The vast circular pool stands within sight of the Kremlin on a spot where, 62 years ago, Stalin demolished one of Moscow's architectural glories, the Cathedral of Christ the Saviour. However, it was not the tyrant's intention to provide Muscovites with free facilities for practising breaststroke.

He intended to replace the cathedral with the world's tallest building, a huge Palace of Soviets that was to serve as a Communist Party and government headquarters, complete with a 300ft statue of Lenin. This monument in Stalin's preferred style of totalitarian surrealism was never built, mainly because the ground on the riverbank site turned out to be too soggy to support it. Older Muscovites say that an Orthodox priest cursed the spot in the 1930s, predicting that nothing would ever stand on it again. But in 1958 the authorities decided to turn it into a swimming pool. 'It has always been very popular with Muscovites. It has helped many people to improve their health,' said Nikolai Portnov, the pool's director.

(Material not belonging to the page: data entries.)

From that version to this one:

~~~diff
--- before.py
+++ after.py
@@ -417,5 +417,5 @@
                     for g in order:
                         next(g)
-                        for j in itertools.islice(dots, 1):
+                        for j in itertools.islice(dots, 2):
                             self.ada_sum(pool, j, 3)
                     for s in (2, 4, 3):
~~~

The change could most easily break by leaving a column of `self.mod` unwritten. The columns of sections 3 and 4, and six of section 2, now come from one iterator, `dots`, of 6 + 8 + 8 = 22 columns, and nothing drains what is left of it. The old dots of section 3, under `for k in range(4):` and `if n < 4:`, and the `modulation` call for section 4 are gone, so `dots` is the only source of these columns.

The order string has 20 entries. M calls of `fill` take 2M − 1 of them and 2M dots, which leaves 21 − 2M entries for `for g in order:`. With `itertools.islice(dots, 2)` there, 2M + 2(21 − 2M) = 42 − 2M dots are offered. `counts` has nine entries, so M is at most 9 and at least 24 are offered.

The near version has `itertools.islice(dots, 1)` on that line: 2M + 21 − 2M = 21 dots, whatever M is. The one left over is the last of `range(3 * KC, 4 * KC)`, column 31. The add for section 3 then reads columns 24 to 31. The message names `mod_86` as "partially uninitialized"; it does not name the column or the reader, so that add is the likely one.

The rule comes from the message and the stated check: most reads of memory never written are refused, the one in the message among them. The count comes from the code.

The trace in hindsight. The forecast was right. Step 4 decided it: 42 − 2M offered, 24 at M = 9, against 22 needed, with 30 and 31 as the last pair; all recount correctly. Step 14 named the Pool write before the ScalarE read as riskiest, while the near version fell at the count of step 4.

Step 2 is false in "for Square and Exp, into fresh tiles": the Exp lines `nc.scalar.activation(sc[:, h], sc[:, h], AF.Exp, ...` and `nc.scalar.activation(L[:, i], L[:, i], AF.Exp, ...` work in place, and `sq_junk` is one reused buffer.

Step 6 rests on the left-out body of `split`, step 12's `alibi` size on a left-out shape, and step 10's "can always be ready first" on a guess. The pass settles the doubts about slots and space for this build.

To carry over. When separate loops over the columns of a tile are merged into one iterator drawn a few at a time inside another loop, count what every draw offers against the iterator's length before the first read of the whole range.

But Orthodox leaders, more concerned with people's spiritual well-being, say it is time to rebuild the cathedral, which had a special place in Muscovites' hearts, as it commemorated the 1812 victory over Napoleon's invaders. 'The cathedral was built with money collected by the people. The state also gave some money, and so did the Tsarist family,' recalled Alexander Bulekov, a spokesman for Patriarch Alexy II.

The Church recognises that it may be difficult both to raise money for the project and to guarantee that the new cathedral, like Stalin's monstrous vision, will not subside into the bowels of the earth. A wooden chapel was built on the site in 1991, but Orthodox leaders remain dissatisfied. They will not be fobbed off with promises that a second chapel can be built near the site of the Church of Our Lady, which was built in Peter the Great's time and was blown up with the cathedral in 1931.

Mr Portnov has a Soviet-style proposal for 'peaceful co-existence' between the pool and the chapels. But he is more interested in who is going to pay for improvements to the pool, which has been closed since July and for several weeks has been covered with snow. 'We can easily find sponsors but who is going to invest money without a guarantee of a profit and when a cathedral may go up there?' he asked. Though relatively new, the pool has its own curious traditions, some more Soviet than Russian. Women are not allowed in without undergoing a preliminary gynaecological examination. Whereas one might think that an outdoor pool would be open in summer and closed in winter, the opposite is true at the Moskva. In summer, it is closed for remont (repairs) while Russians go swimming in rivers. Until this year, it was heated so effectively in winter that clouds of steam rose from the surface as in some chemical experiment. Up to 15,000 Muscovites used to visit the pool on a typical winter's day, when air temperatures fall to as low as -20C.

Pool and Church officials alike do not regret that Stalin was foiled in his attempt to create a nightmarish celebration of dictatorship. 'In the same way, they were unable to complete the Tower of Babel,' observed Mr Bulekov.